Work to be completed. Copy each line of the entries that includes the word "JOBS".

Available data.
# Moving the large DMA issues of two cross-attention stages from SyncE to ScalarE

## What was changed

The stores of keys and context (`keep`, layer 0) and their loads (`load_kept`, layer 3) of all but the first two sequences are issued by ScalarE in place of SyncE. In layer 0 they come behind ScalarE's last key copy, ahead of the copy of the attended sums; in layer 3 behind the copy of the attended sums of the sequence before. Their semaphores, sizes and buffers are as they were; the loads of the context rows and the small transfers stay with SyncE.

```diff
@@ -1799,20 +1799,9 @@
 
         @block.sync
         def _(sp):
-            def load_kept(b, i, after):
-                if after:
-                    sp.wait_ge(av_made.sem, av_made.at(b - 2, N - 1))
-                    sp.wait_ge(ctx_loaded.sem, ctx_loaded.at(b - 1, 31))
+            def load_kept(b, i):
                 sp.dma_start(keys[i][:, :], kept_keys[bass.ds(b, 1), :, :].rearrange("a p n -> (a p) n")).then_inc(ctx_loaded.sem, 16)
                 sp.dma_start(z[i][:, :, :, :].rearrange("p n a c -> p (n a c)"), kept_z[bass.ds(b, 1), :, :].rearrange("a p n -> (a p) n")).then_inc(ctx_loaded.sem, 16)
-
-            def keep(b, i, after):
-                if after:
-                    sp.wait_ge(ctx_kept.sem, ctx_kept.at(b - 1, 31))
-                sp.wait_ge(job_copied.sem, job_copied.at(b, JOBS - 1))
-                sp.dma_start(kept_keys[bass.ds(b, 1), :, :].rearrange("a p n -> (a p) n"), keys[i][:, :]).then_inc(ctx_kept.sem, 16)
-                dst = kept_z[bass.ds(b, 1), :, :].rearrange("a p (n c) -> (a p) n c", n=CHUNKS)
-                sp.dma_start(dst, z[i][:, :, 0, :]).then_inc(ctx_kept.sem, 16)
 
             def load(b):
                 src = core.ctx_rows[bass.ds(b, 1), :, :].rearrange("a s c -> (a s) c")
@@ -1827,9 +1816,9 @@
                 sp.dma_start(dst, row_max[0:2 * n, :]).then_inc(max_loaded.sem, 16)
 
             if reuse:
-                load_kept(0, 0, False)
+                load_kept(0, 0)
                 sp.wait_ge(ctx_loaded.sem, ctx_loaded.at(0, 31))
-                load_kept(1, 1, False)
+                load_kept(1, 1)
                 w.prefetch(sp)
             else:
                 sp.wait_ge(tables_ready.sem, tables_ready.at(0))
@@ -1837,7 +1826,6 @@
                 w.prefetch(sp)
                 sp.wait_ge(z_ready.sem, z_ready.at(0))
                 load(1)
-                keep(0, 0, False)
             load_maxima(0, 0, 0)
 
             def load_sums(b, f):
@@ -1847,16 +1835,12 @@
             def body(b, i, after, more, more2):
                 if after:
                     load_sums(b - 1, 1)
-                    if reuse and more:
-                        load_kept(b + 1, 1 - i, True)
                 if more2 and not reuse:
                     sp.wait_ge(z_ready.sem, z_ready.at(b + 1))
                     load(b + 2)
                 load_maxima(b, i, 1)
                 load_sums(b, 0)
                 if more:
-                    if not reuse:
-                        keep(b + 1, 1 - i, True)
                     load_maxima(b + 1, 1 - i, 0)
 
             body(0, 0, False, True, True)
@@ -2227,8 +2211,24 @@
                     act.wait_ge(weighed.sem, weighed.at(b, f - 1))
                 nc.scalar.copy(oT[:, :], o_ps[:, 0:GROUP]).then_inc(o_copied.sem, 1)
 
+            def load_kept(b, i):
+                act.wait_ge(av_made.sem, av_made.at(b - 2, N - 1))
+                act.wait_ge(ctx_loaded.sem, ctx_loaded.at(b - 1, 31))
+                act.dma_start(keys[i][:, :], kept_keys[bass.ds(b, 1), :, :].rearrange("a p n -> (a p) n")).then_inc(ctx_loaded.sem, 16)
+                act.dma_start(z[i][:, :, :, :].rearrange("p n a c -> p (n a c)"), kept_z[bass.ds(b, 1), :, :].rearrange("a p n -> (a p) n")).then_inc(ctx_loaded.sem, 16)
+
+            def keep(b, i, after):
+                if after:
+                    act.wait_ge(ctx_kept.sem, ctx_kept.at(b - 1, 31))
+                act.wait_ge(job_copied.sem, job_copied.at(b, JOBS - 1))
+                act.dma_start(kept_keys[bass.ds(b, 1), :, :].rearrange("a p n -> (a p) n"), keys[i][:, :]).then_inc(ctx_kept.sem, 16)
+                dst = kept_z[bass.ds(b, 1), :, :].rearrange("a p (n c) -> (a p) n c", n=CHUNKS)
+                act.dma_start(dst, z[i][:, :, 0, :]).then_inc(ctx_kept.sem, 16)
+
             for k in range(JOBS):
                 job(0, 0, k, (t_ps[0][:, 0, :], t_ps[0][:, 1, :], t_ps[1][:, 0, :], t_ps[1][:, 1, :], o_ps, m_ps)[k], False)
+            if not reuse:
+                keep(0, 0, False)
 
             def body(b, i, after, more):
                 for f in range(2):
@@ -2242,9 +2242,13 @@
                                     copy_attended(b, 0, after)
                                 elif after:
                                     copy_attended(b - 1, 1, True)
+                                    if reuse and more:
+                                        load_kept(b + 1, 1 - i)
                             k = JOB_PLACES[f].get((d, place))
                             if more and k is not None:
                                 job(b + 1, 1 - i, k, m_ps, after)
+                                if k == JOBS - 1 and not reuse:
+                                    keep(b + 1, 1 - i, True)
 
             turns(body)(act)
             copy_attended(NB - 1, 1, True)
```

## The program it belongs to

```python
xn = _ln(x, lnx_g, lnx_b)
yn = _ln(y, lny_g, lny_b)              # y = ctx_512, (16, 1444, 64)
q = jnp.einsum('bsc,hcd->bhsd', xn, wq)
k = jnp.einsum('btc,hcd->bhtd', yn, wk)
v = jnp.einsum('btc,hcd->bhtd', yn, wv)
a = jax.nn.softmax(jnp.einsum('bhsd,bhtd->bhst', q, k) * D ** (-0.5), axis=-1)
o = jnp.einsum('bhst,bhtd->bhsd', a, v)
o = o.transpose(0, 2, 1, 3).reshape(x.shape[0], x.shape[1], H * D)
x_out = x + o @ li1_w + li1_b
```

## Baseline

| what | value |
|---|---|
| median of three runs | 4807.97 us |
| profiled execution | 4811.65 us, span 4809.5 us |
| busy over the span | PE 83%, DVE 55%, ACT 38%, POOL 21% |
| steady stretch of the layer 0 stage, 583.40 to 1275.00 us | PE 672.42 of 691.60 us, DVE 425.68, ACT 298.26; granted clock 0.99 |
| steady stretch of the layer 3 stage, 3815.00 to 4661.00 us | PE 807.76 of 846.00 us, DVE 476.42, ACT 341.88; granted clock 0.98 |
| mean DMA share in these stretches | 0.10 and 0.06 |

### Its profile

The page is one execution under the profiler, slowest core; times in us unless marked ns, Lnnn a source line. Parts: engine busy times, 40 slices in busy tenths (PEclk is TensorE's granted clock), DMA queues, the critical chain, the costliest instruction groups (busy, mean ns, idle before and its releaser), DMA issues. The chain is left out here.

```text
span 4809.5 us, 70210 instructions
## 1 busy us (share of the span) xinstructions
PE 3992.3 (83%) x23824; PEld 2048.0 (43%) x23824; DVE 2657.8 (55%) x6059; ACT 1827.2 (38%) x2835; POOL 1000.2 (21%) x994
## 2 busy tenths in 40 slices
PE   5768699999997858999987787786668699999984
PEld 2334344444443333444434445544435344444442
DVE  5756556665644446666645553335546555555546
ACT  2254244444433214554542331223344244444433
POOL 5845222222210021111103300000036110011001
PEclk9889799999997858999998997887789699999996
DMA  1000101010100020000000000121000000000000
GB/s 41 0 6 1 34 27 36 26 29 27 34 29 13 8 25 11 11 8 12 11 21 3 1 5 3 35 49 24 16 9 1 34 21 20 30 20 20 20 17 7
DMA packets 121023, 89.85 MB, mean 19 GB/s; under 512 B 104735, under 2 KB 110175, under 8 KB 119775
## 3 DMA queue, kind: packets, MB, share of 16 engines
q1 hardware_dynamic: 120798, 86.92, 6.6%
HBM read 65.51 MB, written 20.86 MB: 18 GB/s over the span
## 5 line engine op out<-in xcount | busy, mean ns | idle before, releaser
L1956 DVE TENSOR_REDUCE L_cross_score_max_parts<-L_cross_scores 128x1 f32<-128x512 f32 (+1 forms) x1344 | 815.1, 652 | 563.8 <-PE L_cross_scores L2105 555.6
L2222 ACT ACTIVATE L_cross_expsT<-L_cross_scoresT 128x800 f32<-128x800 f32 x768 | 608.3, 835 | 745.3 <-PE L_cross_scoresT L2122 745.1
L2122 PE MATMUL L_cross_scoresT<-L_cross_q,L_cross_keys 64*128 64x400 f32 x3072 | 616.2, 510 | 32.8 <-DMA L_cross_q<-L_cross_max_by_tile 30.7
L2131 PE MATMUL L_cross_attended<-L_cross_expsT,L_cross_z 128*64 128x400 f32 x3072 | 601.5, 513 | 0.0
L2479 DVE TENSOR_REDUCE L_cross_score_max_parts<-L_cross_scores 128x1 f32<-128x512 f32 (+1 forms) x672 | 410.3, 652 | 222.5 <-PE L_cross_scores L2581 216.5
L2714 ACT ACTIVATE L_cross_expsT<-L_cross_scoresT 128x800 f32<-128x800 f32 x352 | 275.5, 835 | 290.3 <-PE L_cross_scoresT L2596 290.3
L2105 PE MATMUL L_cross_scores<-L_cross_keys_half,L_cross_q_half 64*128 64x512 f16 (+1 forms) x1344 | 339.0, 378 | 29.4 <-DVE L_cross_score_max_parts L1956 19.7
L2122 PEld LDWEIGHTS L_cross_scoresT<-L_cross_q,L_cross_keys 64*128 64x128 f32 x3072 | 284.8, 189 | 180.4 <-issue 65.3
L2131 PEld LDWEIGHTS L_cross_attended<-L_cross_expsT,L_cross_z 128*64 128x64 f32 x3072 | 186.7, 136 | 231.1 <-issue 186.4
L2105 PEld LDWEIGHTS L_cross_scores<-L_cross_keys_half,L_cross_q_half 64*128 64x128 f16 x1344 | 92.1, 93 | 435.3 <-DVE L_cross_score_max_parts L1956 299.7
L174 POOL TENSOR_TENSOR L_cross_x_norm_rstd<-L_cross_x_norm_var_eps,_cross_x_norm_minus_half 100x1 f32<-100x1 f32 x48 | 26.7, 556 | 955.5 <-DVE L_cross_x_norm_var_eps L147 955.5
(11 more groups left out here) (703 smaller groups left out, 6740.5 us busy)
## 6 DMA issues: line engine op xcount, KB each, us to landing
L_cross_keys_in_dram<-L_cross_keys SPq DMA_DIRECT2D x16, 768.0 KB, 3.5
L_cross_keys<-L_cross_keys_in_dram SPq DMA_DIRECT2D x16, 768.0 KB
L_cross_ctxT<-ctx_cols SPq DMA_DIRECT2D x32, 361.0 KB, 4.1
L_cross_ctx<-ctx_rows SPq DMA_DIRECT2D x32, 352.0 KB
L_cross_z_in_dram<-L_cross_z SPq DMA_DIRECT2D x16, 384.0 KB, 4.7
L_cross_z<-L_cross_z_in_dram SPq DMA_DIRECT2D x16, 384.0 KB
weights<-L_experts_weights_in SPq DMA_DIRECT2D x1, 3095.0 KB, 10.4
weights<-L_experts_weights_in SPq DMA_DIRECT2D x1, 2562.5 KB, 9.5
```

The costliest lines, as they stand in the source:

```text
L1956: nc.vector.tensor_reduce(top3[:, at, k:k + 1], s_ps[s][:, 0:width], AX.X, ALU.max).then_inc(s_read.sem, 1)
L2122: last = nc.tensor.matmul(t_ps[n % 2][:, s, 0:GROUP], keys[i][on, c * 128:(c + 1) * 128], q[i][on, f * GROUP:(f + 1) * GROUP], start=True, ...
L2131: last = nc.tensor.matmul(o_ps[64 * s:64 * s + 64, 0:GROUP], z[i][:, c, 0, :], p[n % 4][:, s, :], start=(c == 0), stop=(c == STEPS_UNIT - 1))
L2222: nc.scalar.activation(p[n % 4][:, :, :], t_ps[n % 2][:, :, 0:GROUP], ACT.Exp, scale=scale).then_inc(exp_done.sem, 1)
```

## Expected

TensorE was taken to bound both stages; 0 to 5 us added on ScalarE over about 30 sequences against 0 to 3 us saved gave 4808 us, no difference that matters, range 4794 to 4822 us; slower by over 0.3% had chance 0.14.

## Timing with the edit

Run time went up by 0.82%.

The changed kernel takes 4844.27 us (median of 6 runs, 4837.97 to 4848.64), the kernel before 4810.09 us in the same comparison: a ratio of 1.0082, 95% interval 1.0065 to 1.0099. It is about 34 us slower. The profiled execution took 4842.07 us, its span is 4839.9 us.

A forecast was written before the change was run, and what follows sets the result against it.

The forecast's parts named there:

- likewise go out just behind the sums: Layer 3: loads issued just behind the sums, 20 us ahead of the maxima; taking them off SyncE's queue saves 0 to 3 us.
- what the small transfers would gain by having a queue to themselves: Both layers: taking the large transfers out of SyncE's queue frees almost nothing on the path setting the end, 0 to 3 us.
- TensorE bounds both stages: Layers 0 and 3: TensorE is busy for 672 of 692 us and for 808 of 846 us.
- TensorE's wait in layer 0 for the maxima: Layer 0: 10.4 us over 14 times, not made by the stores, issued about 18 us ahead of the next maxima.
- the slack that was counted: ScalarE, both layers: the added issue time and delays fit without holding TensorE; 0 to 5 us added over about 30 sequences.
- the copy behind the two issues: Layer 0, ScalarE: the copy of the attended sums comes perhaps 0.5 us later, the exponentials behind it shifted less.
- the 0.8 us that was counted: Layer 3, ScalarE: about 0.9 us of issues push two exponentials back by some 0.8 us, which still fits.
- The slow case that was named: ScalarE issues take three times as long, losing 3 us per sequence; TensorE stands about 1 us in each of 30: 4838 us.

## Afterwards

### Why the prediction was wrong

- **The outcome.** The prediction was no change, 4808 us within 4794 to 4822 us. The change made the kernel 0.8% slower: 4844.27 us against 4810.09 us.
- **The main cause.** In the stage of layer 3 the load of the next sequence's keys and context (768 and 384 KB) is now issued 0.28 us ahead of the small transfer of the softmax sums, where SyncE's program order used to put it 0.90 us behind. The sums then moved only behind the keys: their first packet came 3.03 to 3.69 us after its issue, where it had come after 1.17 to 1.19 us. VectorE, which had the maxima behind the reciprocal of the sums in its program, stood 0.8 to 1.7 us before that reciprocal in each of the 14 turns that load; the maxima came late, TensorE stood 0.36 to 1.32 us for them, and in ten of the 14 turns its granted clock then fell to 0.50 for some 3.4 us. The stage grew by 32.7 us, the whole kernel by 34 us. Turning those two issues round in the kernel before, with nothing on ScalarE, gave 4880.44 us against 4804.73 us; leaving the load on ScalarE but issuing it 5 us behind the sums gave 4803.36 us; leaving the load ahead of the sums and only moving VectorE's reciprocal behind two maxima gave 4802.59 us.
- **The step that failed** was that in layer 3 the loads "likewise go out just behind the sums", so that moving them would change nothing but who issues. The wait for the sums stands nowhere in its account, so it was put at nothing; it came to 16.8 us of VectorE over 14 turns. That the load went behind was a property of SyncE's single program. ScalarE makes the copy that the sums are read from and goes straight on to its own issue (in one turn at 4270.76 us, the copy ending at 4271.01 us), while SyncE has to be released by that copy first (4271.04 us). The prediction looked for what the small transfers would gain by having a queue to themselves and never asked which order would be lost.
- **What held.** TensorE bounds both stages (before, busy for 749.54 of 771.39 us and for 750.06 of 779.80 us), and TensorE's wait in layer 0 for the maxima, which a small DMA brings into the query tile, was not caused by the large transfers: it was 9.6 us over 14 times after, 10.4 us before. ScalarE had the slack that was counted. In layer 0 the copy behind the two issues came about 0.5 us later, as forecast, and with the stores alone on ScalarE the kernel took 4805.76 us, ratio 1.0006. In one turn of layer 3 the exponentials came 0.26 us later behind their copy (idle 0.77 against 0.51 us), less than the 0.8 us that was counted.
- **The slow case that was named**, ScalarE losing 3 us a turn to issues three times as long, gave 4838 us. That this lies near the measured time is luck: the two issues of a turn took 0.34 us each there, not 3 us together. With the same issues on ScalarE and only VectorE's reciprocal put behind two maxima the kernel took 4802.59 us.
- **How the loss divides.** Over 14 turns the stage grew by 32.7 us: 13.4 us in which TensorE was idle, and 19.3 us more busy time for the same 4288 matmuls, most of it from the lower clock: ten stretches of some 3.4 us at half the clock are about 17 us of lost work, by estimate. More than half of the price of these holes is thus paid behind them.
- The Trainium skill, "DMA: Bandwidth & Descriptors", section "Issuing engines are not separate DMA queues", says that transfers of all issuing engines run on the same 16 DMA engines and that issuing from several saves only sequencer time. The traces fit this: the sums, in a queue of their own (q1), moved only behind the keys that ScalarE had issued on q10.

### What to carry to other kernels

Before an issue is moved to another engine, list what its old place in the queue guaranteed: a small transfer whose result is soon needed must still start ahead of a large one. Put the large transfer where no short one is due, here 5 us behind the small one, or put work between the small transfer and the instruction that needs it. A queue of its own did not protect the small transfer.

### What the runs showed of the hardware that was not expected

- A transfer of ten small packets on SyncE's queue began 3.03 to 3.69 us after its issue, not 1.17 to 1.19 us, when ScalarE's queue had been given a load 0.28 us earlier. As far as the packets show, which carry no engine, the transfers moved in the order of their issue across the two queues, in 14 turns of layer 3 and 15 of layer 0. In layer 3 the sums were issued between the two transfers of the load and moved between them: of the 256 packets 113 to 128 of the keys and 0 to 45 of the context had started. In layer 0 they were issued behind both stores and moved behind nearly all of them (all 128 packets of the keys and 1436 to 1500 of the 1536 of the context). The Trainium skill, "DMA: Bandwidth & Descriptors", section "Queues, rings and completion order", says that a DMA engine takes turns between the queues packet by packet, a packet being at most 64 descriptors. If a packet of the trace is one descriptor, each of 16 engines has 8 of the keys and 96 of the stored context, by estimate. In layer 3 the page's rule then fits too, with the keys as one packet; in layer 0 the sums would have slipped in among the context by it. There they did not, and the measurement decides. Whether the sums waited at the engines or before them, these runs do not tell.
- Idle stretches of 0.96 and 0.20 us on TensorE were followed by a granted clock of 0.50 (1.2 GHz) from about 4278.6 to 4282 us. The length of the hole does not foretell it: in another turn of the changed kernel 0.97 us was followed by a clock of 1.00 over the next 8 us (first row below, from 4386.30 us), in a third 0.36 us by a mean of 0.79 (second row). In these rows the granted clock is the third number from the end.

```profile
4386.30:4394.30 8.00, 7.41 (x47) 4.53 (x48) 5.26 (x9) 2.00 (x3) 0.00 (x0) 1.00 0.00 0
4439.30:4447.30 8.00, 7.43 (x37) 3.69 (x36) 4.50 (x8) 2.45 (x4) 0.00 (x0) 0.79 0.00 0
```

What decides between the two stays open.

Response to this task.
-                sp.wait_ge(job_copied.sem, job_copied.at(b, JOBS - 1))
+                act.wait_ge(job_copied.sem, job_copied.at(b, JOBS - 1))
             for k in range(JOBS):
+                                if k == JOBS - 1 and not reuse:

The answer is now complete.